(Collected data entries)
-*-
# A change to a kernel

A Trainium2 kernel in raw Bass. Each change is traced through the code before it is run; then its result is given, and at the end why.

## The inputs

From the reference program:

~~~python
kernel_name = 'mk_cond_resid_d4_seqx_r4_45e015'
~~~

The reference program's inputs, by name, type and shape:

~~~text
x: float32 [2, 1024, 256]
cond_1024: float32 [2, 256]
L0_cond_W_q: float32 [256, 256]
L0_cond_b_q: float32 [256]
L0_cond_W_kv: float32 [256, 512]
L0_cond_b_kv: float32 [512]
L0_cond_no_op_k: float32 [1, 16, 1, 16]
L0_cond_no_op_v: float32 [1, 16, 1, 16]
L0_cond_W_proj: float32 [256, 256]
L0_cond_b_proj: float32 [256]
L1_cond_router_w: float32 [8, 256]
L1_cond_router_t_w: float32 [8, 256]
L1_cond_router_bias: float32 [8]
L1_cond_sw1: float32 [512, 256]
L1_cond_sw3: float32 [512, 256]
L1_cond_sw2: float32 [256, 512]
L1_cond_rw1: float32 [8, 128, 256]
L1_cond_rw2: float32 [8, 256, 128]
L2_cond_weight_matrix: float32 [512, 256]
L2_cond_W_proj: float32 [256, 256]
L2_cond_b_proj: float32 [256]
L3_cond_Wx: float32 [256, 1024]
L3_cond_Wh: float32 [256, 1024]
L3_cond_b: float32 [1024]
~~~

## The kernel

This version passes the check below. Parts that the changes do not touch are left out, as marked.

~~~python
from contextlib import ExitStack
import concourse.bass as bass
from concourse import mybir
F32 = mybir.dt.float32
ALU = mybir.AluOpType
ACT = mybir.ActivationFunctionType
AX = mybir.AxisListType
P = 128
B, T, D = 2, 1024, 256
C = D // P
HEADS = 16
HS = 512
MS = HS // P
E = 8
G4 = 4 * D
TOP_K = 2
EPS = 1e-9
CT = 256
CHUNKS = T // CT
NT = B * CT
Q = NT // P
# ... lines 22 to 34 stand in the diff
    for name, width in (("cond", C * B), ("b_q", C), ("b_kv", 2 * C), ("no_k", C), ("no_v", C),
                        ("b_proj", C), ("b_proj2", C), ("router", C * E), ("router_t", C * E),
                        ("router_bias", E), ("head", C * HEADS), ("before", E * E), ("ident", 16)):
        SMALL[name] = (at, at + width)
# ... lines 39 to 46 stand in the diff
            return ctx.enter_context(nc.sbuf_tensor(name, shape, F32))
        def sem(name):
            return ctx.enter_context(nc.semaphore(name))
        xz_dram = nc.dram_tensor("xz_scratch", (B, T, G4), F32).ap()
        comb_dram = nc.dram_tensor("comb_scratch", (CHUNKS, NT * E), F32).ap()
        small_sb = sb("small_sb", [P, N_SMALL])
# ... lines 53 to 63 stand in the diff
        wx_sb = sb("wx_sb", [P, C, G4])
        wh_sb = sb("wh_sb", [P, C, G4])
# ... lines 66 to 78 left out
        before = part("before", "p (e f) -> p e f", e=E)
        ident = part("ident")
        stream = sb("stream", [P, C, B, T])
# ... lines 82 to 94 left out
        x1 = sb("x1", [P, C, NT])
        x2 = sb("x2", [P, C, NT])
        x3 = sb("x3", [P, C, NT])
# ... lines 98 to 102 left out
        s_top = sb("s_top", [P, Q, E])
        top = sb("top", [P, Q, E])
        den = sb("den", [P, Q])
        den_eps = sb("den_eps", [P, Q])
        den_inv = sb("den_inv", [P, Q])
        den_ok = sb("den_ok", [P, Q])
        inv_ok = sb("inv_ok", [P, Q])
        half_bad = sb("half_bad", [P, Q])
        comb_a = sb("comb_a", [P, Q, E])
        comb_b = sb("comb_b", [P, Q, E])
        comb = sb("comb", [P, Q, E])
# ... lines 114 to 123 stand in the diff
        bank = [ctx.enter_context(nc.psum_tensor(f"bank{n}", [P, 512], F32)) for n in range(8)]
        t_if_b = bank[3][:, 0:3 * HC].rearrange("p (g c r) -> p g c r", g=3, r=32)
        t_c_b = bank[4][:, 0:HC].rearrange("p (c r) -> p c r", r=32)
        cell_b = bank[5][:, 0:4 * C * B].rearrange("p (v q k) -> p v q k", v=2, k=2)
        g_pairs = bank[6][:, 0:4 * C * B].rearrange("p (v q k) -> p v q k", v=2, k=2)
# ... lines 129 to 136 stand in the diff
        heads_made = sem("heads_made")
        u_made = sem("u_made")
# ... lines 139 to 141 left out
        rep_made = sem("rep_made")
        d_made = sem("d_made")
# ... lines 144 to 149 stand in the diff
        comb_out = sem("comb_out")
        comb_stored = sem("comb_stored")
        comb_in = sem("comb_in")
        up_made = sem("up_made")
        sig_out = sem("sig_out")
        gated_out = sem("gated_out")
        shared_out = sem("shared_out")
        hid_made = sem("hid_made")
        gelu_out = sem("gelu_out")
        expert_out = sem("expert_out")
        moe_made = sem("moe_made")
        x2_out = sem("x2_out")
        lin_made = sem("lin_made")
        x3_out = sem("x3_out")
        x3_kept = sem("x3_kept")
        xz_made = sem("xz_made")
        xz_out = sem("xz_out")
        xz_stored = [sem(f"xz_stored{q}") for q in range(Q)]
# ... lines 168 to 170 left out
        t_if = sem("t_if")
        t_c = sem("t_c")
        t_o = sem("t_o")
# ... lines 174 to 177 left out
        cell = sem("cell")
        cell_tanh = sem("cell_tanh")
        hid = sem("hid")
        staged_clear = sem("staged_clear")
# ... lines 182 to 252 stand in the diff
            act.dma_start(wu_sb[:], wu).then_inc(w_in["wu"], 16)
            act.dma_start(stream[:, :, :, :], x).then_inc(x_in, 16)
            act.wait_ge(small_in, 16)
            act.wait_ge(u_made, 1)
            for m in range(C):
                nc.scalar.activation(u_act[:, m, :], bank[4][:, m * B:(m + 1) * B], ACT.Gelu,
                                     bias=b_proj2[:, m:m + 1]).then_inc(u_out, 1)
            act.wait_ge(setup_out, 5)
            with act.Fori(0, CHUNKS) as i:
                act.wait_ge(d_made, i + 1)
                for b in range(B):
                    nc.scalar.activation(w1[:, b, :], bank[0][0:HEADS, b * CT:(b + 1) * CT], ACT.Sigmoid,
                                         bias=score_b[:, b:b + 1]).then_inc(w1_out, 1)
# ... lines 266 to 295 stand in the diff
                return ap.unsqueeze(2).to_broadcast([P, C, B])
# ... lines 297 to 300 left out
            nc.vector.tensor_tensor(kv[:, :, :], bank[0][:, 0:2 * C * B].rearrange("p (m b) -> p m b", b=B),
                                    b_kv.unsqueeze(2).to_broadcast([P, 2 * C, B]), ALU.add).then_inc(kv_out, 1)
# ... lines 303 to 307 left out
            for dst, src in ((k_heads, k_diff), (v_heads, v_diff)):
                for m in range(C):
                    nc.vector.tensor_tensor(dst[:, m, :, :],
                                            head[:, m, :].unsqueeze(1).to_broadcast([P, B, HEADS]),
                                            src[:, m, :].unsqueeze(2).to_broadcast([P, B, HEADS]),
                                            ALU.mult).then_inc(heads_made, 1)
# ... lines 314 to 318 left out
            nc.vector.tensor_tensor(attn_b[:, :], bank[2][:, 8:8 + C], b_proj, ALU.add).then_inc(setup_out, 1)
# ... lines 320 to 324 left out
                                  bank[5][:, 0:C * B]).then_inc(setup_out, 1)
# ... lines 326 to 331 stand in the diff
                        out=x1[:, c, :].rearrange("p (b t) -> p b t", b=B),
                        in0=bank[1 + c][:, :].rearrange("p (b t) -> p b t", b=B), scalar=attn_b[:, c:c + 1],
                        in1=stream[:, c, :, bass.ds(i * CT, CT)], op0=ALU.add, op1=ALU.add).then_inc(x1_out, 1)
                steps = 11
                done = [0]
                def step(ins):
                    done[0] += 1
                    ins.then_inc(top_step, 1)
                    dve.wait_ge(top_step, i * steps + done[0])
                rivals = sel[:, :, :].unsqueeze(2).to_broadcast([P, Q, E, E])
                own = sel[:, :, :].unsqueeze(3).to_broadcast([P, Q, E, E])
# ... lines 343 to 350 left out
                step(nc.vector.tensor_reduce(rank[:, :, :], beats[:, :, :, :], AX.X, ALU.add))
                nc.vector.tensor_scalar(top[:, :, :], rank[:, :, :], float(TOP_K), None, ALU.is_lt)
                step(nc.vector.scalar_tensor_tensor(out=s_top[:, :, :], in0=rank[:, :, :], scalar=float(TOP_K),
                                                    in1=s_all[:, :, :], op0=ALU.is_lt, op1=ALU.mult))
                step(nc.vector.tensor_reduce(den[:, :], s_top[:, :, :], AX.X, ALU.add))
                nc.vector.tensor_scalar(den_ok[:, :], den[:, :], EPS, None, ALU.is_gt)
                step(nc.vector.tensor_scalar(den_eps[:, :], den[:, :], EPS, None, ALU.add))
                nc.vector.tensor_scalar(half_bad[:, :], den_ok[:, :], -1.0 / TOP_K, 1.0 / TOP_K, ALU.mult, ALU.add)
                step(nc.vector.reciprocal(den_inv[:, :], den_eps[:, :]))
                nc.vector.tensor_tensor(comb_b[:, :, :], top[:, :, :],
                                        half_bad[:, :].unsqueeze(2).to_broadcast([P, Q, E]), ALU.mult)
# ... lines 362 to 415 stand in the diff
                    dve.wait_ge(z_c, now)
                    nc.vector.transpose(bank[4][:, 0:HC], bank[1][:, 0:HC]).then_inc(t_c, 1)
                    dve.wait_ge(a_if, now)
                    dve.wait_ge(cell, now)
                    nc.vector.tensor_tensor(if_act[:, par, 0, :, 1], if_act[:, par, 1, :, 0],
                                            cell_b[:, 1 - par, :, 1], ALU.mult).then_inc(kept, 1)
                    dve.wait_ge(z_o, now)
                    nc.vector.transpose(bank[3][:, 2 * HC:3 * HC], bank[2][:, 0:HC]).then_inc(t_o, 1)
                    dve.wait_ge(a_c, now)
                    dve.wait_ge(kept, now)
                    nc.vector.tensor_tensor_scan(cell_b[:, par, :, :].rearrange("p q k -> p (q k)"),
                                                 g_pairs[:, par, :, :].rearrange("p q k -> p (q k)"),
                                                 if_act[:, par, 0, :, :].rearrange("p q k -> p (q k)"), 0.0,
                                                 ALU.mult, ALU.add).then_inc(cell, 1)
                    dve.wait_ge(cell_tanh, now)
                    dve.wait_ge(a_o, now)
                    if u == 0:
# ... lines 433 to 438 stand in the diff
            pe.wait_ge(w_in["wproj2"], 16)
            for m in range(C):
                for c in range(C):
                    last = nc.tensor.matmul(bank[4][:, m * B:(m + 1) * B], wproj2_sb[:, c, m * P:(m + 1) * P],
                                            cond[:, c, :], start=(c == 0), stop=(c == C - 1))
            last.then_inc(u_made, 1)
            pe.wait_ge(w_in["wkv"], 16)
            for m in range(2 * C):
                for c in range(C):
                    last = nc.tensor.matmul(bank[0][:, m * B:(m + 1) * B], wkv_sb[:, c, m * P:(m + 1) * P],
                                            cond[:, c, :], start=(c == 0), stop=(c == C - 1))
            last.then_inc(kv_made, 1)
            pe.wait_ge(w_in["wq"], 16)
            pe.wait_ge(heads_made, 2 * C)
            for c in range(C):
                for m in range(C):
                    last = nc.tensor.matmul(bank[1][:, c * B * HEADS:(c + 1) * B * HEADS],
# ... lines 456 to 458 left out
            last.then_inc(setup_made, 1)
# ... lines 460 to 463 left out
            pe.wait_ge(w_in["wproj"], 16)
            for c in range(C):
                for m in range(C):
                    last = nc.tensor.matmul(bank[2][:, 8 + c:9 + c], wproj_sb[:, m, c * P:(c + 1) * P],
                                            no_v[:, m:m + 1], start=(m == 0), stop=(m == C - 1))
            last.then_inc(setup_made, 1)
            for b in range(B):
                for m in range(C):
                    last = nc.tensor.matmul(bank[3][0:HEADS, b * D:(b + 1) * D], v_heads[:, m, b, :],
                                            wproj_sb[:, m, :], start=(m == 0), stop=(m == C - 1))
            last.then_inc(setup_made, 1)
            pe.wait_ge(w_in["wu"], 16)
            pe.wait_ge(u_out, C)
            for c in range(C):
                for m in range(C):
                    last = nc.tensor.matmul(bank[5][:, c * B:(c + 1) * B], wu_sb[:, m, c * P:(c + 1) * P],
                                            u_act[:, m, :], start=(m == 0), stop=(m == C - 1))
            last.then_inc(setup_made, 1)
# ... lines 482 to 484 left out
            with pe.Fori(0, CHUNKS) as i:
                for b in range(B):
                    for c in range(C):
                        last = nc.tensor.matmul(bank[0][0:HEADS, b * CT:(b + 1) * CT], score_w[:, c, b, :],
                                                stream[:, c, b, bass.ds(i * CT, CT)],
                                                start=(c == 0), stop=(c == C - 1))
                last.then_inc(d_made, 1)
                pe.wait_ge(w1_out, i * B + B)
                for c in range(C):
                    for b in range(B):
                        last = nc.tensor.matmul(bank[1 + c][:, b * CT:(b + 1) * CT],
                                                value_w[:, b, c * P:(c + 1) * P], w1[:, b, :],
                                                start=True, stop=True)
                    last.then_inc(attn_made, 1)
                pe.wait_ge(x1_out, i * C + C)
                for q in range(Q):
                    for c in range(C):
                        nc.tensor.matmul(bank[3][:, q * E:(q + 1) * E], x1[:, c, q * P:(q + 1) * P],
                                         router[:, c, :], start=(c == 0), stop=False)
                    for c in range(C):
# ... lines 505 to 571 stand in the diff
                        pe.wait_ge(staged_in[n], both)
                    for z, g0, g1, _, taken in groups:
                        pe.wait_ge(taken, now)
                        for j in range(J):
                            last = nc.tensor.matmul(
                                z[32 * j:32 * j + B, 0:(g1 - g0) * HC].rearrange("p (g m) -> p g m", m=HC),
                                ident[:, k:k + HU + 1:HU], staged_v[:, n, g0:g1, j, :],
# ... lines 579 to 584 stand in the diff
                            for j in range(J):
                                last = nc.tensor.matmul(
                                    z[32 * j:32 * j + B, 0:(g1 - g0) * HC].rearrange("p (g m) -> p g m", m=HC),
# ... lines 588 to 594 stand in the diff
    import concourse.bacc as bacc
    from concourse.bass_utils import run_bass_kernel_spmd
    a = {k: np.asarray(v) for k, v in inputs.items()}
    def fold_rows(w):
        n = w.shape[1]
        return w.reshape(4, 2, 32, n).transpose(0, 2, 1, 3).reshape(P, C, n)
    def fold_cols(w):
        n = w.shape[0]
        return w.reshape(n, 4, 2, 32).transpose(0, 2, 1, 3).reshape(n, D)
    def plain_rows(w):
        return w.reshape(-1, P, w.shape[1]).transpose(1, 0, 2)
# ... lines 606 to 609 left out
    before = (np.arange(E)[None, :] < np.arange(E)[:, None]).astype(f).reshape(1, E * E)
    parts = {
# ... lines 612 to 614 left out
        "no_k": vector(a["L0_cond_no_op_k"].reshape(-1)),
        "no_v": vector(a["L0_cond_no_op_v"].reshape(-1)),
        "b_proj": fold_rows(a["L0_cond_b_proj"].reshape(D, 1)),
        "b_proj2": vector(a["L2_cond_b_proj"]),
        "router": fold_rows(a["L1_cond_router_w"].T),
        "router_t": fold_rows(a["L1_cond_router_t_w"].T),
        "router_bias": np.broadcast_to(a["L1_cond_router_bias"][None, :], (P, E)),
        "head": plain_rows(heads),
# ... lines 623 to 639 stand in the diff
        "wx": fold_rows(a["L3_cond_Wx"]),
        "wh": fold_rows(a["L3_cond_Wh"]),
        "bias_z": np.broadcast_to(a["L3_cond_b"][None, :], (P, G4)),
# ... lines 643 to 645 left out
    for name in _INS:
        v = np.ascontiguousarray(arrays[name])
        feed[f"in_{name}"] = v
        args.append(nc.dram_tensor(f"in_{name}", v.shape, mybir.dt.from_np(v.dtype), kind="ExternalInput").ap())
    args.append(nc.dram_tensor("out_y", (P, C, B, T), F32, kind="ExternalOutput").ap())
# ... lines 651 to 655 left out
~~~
-*-
*About this exercise*
Reply with nothing except the number of lines in the records that include the word "concourse".

*Written solution*
4